Have you noticed you switch between masculine and feminine? Are you a "tomboy"
>>
>>5449136
Not him but I do have those swings between masculinity and femininity which are actually they main reason of why I haven't transition yet
>>
>>5449136
Some people have formed such an emotional attachment to the idea of being a woman that even after the sex drive is gone, the identity still remains.
>>
>>5449136
I don't mind a low sex drive and my energy is about the same. I don't see much of a change but everyone tells me I pass and I've been gendered female while in boymode a few times.
>>
Here's a pretty good solution, don't gey married, marriage fucks up everything and even cis peoples fantasies are ruined by getting married all of the time. Enjoy your youth, crossdress, take hormones, fuck women/men, nothing will take away sexual fantasies, sorry man, I'm AGP as well and have managed to get through 10 pretty good years of life since discovering my AGP.
>>
>>5449131
oh
sorry i guess

>>5449136
can't say that I really have less energy, the only negative is getting what i presume is dehydration which would be from the spiro..
I like that my dick gets less hard but I still have sex drive
though I'm nowhere near as lucky as >>5449195


>>5449197
yeah fuck marriage. I haven't wanted that or kids for a long time. how old are you that you've had a decade of knowledge of AGP

>>5449187
I think this is pretty right although it wasn't always like this
>>
>>5449197
>Enjoy your youth, crossdress, take hormones, fuck women/men, nothing will take away sexual fantasies

Revolving your whole life around a fetish and sexual fantasy, using it as the driving force to transition is a recipe for disaster.

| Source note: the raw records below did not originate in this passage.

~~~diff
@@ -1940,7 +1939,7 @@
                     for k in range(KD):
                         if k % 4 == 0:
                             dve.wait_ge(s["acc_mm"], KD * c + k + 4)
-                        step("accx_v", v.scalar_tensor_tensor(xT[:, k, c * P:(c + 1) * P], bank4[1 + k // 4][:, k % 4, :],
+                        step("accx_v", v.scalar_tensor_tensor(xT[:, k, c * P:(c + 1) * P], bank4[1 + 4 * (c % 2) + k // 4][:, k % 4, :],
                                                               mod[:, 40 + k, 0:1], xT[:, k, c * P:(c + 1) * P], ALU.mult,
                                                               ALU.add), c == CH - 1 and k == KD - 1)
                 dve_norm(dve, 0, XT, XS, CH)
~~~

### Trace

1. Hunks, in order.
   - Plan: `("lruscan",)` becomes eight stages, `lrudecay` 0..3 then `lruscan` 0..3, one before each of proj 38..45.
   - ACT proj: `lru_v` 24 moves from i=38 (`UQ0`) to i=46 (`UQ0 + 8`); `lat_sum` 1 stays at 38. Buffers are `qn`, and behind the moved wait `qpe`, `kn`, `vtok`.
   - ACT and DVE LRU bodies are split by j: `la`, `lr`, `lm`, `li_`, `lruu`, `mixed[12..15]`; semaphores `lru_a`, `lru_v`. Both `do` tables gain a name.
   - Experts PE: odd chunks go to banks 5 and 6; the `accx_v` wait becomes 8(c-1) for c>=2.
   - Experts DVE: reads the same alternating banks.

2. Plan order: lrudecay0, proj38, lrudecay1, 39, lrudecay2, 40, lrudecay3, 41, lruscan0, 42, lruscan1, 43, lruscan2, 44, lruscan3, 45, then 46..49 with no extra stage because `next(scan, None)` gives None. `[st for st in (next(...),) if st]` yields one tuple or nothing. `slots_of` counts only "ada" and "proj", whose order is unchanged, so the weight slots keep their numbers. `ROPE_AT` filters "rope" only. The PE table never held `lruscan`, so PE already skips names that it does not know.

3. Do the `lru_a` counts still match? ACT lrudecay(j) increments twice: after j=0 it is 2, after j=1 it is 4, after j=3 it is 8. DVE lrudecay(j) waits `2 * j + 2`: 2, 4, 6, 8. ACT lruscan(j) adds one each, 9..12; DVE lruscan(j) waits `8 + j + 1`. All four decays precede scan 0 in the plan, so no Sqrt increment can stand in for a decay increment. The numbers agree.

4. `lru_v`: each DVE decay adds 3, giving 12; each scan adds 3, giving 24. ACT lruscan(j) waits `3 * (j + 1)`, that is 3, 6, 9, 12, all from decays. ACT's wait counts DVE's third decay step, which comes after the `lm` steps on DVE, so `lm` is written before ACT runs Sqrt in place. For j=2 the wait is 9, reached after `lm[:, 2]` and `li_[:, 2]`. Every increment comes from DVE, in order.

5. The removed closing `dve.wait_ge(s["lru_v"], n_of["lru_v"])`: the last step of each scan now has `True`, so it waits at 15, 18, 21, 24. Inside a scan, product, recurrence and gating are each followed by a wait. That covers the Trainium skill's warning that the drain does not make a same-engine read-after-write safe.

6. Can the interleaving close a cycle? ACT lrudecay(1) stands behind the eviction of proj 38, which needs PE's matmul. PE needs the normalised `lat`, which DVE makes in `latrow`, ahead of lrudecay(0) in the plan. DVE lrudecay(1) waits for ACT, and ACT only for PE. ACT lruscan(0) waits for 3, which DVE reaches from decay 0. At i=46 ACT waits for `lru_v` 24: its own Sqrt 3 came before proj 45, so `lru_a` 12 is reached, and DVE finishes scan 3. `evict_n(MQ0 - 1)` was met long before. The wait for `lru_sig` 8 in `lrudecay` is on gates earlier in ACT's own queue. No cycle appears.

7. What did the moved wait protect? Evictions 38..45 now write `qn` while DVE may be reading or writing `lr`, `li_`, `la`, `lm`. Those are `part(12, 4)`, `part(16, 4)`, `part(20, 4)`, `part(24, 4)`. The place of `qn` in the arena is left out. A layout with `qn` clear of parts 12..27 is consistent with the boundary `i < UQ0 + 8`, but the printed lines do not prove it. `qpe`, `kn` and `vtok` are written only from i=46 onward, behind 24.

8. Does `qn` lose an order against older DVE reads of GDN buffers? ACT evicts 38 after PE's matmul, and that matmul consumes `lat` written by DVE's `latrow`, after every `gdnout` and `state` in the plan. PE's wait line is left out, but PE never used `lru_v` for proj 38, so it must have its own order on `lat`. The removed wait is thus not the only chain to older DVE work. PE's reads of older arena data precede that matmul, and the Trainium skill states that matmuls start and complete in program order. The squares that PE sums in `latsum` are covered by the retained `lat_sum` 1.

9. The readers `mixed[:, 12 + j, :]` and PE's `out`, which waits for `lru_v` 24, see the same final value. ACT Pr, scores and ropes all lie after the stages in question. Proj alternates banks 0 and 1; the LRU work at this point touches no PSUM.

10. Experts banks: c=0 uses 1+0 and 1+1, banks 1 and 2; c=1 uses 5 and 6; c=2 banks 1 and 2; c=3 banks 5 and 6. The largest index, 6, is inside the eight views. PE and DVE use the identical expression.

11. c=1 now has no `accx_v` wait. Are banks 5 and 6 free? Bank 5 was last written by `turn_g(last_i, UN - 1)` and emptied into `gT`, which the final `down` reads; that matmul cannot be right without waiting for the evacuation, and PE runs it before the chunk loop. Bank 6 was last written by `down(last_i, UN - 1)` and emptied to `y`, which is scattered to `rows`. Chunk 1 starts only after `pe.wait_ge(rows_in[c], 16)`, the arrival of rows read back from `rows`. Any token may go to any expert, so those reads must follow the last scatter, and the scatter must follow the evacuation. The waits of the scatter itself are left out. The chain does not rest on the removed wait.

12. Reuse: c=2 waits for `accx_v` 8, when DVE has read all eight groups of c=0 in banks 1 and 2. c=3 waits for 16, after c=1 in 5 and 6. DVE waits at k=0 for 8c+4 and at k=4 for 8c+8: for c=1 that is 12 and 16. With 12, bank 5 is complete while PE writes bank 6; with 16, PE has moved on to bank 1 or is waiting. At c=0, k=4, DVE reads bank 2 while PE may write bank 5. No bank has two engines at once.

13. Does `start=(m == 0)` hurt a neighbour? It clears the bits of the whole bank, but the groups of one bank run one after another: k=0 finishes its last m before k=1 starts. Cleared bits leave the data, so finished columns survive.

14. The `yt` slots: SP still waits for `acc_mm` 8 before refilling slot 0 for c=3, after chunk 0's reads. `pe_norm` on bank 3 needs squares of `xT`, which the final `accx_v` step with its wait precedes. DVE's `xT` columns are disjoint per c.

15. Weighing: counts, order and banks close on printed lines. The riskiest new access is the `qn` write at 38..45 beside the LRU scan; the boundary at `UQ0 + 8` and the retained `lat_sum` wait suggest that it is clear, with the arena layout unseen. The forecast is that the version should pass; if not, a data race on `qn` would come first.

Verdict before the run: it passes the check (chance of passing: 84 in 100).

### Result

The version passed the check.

I may of had some AGP, but it wasn't the driving force behind my transition. I was rebuilding my identity from scratch at a young age and lost almost everything including my sanity, please don't take this lightly.
>>
>>5449205
That's the difference between a crossdresser and a transexual. The crossdresser manages to not form an attachment to the idea of being a woman and just accept the situation for what it is.

The transexual looks at his/her crossdressing as some sort of inner calling to be a woman and sooner or later, the crossdressing manages to become more than just crossdressing, it becomes a life-consuming ordeal.

This is not unlike marriage. You go through a heavily sexual period in a new marriage, as the sexual attraction between the couple wains and what remains is attachment between the two. The couple has literally become a part of one another.

People do seemingly crazy things for their sex drive all of the time. Sexual desires are some of the post powerful forces in a human's life.
>>
>>5449212
It's not that simple. What you're saying is akin to telling a depressed person to smile more and do things they enjoy, or a mtf to learn to be happy as a boy.

I'm absolutely open to possible solutions but they have to be more than
>just stop feeling that way
>>
>>5449205
I'm 30 man and marriage fucking sucks. You can always get married late but you can't always be young and attractive. I do want children someday but the woman I marry must be totally accepting of who I am and what I like, so there is no miscommunication between us.

I really think that most young folks who get married are making a huge mistake though. You'll look back after those 20 years and say "I wish I would've done this", "Why didn't I marry that one girl when I had the chance?" "I was so good at soccer, maybe I could've really made it".

Anyway, what I'm saying, even though you likely experience dysphoria is to not be so hard on yourself. You can't make this shit go away. The only thing hormones do is mask the feminization fantasies. Once you accept that this is a big part of your sexuality that will forever exist inside of you, things get a little easier, you'll know what to do.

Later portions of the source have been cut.